First find the line with "and the new" in the entries below, then set down exactly every line through the line with "Group r writes", that line included.

*** Given information Section Begins ***

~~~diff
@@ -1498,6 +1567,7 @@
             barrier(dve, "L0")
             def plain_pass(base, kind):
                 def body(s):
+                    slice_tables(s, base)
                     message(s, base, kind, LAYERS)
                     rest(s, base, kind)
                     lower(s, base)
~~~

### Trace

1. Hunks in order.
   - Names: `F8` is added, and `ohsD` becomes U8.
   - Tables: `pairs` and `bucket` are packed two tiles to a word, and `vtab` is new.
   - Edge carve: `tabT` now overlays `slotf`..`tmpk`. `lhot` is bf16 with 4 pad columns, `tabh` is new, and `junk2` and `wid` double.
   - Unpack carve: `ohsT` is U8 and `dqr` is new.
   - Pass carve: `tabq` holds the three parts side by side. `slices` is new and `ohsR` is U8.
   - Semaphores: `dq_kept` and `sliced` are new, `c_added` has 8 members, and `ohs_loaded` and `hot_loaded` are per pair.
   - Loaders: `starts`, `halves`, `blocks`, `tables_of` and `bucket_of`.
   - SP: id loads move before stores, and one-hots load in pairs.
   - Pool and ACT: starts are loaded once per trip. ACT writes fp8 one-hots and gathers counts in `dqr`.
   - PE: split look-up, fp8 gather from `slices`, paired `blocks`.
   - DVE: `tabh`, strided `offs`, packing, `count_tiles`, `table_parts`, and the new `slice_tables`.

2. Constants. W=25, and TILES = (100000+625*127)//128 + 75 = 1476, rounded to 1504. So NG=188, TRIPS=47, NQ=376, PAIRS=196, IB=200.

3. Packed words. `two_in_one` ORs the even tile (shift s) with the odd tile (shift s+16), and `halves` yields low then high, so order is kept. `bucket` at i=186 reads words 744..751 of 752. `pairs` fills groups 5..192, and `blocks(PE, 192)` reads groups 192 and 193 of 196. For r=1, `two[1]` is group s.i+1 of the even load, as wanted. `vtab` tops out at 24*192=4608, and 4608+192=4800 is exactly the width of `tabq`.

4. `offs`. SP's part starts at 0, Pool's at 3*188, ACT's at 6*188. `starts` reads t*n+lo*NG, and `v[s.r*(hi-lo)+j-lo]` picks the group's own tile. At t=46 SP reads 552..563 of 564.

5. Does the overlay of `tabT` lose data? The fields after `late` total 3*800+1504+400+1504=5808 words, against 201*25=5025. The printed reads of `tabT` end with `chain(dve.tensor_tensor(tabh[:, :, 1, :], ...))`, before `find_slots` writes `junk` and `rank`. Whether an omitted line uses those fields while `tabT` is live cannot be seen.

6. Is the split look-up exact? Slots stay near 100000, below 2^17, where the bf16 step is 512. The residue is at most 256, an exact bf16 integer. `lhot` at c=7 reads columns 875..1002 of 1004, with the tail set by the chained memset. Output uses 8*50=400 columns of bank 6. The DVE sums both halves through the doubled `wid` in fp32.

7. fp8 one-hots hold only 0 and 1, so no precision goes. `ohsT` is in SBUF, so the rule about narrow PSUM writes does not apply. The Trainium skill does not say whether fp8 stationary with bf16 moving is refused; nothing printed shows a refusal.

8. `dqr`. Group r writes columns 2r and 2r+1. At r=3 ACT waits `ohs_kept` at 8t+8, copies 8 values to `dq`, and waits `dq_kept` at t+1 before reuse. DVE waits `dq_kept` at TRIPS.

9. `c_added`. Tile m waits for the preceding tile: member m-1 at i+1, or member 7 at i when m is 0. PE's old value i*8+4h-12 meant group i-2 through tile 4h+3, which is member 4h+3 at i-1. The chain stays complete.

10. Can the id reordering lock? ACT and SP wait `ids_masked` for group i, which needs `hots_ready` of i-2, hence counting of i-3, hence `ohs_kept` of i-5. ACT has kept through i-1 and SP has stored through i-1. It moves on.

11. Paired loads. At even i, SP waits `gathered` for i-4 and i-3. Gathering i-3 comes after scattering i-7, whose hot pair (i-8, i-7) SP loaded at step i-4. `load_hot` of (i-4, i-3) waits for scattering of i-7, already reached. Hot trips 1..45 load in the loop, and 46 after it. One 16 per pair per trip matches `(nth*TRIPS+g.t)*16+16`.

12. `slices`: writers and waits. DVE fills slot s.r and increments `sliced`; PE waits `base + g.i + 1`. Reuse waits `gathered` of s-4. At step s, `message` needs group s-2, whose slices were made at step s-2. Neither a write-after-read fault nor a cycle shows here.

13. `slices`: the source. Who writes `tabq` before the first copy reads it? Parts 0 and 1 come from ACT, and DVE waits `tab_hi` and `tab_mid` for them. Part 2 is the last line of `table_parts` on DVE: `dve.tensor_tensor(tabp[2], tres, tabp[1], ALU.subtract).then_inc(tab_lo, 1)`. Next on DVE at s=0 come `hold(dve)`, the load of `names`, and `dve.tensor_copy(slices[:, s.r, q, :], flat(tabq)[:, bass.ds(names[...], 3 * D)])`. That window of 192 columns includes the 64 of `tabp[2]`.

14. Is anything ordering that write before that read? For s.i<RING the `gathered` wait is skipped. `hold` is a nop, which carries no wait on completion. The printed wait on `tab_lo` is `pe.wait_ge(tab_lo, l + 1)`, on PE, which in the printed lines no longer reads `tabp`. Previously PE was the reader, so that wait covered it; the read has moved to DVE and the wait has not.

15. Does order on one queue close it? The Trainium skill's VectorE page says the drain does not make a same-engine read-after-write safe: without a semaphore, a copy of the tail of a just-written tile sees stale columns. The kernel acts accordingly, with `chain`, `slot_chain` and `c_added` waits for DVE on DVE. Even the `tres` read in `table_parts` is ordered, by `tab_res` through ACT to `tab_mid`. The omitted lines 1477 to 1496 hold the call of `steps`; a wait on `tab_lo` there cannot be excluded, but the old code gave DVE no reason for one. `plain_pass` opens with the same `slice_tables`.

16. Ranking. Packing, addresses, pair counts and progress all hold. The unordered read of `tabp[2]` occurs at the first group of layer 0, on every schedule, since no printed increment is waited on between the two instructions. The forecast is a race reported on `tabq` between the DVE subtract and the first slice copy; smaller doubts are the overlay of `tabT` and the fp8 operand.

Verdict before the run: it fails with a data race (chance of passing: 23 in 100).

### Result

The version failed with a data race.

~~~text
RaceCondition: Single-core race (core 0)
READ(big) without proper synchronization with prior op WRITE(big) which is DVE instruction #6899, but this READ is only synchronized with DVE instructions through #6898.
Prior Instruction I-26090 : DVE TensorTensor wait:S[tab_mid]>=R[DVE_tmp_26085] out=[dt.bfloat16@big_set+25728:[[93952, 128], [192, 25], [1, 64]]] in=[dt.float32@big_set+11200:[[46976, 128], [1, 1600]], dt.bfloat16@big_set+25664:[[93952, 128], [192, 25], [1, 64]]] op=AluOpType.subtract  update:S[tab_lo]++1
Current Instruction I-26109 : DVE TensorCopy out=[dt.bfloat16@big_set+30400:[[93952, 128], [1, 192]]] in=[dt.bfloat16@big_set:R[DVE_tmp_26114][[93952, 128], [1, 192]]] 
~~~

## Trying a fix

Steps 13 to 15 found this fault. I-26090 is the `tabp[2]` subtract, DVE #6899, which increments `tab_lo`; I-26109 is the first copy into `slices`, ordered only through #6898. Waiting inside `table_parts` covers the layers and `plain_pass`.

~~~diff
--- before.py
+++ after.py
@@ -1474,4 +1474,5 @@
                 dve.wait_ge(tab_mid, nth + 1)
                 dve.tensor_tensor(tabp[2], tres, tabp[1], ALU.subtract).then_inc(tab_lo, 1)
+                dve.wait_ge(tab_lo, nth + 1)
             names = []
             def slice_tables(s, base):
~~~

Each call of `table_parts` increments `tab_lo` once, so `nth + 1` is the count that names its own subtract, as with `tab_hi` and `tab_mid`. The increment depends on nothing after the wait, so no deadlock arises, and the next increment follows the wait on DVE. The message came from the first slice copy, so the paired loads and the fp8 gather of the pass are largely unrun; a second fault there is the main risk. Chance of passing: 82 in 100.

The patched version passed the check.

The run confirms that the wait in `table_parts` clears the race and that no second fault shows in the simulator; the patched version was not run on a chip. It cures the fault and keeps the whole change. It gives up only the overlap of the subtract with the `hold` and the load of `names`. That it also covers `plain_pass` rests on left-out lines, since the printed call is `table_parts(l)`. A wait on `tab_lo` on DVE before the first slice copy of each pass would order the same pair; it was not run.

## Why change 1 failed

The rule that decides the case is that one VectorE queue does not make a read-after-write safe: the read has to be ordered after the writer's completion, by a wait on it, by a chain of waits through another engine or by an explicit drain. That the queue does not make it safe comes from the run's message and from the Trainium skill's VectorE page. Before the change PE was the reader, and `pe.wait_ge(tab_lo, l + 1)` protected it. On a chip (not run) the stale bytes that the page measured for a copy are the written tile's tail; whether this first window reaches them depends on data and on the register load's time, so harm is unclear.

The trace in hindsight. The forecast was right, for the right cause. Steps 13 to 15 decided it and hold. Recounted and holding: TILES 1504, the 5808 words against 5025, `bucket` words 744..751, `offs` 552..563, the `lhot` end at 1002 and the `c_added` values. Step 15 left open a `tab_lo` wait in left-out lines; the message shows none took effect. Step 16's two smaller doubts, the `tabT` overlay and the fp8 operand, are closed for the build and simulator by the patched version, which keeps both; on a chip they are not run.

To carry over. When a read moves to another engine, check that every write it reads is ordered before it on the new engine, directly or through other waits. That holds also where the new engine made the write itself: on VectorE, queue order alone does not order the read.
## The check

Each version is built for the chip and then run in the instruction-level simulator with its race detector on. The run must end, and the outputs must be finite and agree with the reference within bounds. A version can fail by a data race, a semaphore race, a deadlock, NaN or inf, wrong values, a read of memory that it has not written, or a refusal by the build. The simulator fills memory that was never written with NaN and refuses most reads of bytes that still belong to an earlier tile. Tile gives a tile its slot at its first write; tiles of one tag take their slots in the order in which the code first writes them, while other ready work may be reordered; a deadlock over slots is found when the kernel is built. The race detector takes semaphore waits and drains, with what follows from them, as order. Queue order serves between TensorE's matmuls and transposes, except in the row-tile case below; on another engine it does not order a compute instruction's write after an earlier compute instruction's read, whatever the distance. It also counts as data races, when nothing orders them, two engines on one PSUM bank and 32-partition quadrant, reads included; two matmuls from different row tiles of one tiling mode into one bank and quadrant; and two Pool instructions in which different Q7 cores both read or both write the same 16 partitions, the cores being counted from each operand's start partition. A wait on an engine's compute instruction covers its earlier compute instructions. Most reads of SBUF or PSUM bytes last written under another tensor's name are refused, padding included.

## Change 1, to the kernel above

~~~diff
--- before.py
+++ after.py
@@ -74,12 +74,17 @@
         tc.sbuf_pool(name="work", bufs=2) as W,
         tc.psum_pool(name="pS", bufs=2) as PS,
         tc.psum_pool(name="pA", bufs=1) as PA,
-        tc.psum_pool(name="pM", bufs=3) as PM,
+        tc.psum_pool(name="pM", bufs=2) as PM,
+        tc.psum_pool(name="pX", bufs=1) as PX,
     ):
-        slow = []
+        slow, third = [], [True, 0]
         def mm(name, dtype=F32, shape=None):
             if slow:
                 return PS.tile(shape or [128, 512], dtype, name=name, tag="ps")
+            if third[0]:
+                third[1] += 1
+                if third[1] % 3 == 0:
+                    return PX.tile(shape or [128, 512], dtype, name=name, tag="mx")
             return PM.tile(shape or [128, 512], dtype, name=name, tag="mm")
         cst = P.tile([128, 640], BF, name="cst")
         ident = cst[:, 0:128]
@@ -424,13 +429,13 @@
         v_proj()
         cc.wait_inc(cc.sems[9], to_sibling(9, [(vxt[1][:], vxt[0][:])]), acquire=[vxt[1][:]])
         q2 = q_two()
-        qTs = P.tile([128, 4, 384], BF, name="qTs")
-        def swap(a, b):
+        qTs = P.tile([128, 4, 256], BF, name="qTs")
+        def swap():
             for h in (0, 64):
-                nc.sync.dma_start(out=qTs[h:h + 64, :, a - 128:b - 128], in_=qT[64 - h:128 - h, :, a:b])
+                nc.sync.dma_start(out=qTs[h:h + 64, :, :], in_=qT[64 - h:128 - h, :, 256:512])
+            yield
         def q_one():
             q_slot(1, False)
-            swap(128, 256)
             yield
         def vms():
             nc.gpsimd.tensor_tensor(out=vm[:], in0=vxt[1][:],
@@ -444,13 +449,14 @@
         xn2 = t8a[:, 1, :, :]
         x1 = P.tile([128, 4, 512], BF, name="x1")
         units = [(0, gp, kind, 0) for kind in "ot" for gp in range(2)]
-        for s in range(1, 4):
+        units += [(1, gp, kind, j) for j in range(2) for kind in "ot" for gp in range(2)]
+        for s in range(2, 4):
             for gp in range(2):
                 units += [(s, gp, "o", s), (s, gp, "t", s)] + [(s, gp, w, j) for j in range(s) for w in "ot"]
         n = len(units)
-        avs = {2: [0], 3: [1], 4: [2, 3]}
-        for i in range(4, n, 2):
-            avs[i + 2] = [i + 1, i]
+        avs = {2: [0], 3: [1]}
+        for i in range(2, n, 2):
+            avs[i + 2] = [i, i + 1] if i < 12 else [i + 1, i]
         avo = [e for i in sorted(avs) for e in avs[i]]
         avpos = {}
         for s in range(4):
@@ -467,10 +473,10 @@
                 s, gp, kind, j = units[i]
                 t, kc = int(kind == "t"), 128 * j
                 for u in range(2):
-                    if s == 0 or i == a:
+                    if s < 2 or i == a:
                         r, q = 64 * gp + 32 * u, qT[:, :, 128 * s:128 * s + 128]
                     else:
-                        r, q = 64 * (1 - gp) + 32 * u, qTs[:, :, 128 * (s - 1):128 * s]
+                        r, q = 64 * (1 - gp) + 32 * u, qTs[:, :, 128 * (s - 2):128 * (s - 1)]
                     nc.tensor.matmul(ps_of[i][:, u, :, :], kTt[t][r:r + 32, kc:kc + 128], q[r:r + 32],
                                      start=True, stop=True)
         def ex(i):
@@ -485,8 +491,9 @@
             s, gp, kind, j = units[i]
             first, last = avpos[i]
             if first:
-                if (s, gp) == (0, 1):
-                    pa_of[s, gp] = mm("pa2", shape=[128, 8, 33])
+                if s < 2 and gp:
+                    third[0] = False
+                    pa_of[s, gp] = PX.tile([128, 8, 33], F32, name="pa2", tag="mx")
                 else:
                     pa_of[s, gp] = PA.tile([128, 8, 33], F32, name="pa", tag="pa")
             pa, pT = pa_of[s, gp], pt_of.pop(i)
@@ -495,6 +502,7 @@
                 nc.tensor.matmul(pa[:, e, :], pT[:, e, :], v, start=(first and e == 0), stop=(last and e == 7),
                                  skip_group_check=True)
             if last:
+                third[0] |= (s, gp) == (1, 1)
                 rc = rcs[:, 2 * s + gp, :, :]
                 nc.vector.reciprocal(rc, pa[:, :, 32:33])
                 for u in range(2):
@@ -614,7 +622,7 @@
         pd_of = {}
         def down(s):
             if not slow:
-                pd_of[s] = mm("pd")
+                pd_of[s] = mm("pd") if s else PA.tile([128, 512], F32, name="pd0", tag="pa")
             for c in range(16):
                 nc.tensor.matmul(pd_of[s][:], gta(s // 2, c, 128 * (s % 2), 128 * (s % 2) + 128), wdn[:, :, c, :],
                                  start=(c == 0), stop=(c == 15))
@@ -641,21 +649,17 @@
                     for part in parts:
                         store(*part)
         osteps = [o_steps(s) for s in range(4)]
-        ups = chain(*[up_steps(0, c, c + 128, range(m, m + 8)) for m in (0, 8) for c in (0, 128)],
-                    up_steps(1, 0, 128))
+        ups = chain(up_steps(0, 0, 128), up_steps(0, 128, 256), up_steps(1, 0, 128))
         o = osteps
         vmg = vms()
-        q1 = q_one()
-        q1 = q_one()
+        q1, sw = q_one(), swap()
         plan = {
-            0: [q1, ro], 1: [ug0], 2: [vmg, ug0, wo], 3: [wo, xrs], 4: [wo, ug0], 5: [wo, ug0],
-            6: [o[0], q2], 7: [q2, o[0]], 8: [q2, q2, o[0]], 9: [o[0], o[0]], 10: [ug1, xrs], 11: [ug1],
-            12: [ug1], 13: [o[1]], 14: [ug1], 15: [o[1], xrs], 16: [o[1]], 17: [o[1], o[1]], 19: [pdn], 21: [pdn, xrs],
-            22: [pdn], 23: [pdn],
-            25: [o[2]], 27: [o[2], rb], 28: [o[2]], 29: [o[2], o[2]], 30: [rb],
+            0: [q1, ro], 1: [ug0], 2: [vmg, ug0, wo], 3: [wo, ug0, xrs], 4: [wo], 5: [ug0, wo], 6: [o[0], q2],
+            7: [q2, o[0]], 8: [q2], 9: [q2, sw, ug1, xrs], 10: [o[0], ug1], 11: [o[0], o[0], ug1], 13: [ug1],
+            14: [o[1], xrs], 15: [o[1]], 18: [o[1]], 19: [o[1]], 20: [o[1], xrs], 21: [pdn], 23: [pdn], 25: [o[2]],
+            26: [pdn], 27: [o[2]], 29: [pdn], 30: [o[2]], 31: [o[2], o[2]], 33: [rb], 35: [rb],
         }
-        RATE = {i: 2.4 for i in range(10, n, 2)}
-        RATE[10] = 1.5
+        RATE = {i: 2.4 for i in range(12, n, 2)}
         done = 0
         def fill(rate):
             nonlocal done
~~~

*** Given information Section Ends ***

Result of this task |
   - DVE: `tabh`, strided `offs`, packing, `count_tiles`, `table_parts`, and the new `slice_tables`.

2. Constants. W=25, and TILES = (100000+625*127)//128 + 75 = 1476, rounded to 1504. So NG=188, TRIPS=47, NQ=376, PAIRS=196, IB=200.

3. Packed words. `two_in_one` ORs the even tile (shift s) with the odd tile (shift s+16), and `halves` yields low then high, so order is kept. `bucket` at i=186 reads words 744..751 of 752. `pairs` fills groups 5..192, and `blocks(PE, 192)` reads groups 192 and 193 of 196. For r=1, `two[1]` is group s.i+1 of the even load, as wanted. `vtab` tops out at 24*192=4608, and 4608+192=4800 is exactly the width of `tabq`.

4. `offs`. SP's part starts at 0, Pool's at 3*188, ACT's at 6*188. `starts` reads t*n+lo*NG, and `v[s.r*(hi-lo)+j-lo]` picks the group's own tile. At t=46 SP reads 552..563 of 564.

5. Does the overlay of `tabT` lose data? The fields after `late` total 3*800+1504+400+1504=5808 words, against 201*25=5025. The printed reads of `tabT` end with `chain(dve.tensor_tensor(tabh[:, :, 1, :], ...))`, before `find_slots` writes `junk` and `rank`. Whether an omitted line uses those fields while `tabT` is live cannot be seen.

6. Is the split look-up exact? Slots stay near 100000, below 2^17, where the bf16 step is 512. The residue is at most 256, an exact bf16 integer. `lhot` at c=7 reads columns 875..1002 of 1004, with the tail set by the chained memset. Output uses 8*50=400 columns of bank 6. The DVE sums both halves through the doubled `wid` in fp32.

7. fp8 one-hots hold only 0 and 1, so no precision goes. `ohsT` is in SBUF, so the rule about narrow PSUM writes does not apply. The Trainium skill does not say whether fp8 stationary with bf16 moving is refused; nothing printed shows a refusal.

8. `dqr`. Group r writes columns 2r and 2r+1. At r=3 ACT waits `ohs_kept` at 8t+8, copies 8 values to `dq`, and waits `dq_kept` at t+1 before reuse. DVE waits `dq_kept` at TRIPS.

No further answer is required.